It’s a dog-eat-dog world out there, what with evolving ecosystems, loss of habitats, and overall human effects on the greater animal kingdom. So can you really blame an animal for sometimes turning on its own kind?
There are a variety of reasons animals engage in cannibalism, from stories of survival, stress and sex, to stranger tales of mother-baby relationships gone wrong. In no particular order, here are 11 cannibalistic animals that we’re morbidly fascinated by and what makes them turn on one another.
These animals are our closest relatives, but that doesn’t mean we feel the same way about our babies as they do. In 1976 Jane Goodall realized that some chimps chomp down on their young for a variety of mysterious reasons, from nutrition, to overcrowding, to dominance issues. It’s a shocking practice that has been witnessed by biologists in the years since.
These fluffy fur-balls may be cute, but mess up their living space and they turn deadly. Mother rabbits have been known to eat stillborn or weak babies to keep her nest tidy, especially if there are predators nearby or she’s super stressed out. (Or super hungry, super cold, or super thirsty.) The moral of the story? Keep your procreating pet rabbits happy.
We’ve all heard tales of female praying mantises eating their lovers following coitus, which puts a whole new meaning on the term “working up an appetite.” But while the practice is indeed one that some females partake in, it’s actually not a black-and-white issue. Sometimes no one is consumed. Sometimes the male eats the female following the deed. And sometimes the female will rip the male’s head off just before performing the actual act (he can still finish). Kinky.

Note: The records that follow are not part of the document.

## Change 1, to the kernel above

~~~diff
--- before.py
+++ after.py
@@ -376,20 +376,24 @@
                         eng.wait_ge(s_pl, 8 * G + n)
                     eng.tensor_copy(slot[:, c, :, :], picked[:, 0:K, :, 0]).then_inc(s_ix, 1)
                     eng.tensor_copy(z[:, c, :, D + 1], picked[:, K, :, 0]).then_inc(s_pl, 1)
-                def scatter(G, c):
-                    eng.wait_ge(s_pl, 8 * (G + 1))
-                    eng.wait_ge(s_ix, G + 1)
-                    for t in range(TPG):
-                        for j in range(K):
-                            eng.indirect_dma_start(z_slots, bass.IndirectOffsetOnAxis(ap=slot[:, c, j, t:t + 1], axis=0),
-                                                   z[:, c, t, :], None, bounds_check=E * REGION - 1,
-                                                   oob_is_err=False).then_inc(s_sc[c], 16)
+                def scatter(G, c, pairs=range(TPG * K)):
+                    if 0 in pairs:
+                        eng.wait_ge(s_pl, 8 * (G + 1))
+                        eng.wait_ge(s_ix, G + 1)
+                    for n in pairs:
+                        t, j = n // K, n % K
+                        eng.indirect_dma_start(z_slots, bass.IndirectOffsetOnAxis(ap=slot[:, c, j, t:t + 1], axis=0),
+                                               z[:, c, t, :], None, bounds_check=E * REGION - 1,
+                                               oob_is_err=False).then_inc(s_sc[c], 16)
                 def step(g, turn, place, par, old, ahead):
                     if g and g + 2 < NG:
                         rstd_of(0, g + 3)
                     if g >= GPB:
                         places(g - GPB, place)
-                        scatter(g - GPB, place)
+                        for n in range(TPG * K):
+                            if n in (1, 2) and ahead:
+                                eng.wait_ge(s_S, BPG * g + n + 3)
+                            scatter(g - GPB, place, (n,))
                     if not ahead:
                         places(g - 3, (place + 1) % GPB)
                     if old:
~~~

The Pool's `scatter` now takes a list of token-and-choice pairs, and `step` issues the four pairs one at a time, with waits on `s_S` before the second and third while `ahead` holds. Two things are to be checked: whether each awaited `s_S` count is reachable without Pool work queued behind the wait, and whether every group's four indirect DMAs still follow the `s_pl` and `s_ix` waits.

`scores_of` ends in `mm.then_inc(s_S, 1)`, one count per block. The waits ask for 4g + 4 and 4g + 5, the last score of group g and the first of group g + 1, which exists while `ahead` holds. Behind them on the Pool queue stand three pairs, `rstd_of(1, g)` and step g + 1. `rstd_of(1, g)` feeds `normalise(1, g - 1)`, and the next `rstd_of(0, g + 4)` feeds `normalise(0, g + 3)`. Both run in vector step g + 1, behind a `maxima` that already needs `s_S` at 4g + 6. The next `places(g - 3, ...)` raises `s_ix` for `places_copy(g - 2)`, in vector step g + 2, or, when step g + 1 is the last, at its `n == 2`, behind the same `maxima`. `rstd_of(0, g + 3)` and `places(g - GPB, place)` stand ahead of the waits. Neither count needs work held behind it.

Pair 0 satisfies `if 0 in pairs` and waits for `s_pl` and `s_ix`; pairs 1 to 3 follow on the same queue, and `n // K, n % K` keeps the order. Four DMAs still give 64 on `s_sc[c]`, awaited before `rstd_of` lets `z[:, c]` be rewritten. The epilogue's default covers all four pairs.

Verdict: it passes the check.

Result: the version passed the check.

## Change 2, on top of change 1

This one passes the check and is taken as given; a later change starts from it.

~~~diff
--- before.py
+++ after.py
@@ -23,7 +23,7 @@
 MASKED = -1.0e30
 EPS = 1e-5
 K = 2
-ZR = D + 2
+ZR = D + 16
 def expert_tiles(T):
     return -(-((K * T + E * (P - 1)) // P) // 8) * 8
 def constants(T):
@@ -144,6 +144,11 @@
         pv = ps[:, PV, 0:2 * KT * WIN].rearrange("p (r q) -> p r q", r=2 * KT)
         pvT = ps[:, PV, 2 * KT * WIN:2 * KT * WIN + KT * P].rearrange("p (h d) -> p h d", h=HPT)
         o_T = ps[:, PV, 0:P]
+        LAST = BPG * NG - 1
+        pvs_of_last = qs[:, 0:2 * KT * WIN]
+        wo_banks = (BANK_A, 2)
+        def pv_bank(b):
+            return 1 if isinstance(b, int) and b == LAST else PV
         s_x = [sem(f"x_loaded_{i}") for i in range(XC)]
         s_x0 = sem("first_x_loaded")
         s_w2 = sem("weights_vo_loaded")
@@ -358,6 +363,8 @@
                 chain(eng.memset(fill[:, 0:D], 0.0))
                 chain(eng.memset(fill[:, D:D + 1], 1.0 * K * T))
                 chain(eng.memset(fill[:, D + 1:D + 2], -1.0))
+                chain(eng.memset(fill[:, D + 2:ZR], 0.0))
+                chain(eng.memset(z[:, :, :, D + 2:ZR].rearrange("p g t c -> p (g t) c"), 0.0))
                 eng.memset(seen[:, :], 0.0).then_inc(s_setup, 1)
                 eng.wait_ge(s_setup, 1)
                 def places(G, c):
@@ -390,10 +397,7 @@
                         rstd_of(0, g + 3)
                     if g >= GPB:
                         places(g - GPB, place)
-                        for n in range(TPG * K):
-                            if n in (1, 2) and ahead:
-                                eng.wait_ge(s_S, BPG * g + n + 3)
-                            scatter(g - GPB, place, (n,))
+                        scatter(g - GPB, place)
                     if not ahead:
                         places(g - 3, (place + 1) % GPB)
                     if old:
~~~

These venomous spiders have an apt name in terms of losing their partners following mating, but the reason is kind of sinister. These spiders are notorious cannibals that consume their smaller, male counterparts after they’ve had sex, perhaps to help nourish the 500 or so babies they’re now responsible for rearing. Mind you it’s not totally fair to single out black widows as cannibals here; the practice is a common one among all female spiders.
The act of eating frogs is referred to as anuraphagy, although when frogs do it we can probably still just refer to it as cannibalism. These amphibians will indeed eat one another, but only when given a particular reason. Larger frogs eat smaller ones for example, and the overall chance of frog cannibalism increases by 40 per cent if one frog is from a different area of the pond.
Before you fly the coop, know that chicken cannibalism isn’t common practice, but it can happen under conditions of duress. Chickens peck each other in order to establish dominance and hierarchy (hence the term “pecking order”), and all that pecking can lead to torn flesh. Sometimes that will in turn evolve into cannibalism—especially in cases of overcrowding, disease, or poor food and water conditions.
Never trust a tiger… a tiger salamander that is. When the animals are just four weeks old they can actually morph to develop a wider head and bigger teeth in order to eat their fellow salamanders, especially if they’re somehow separated from kin or under stressful conditions. Baby’s got bite y’all.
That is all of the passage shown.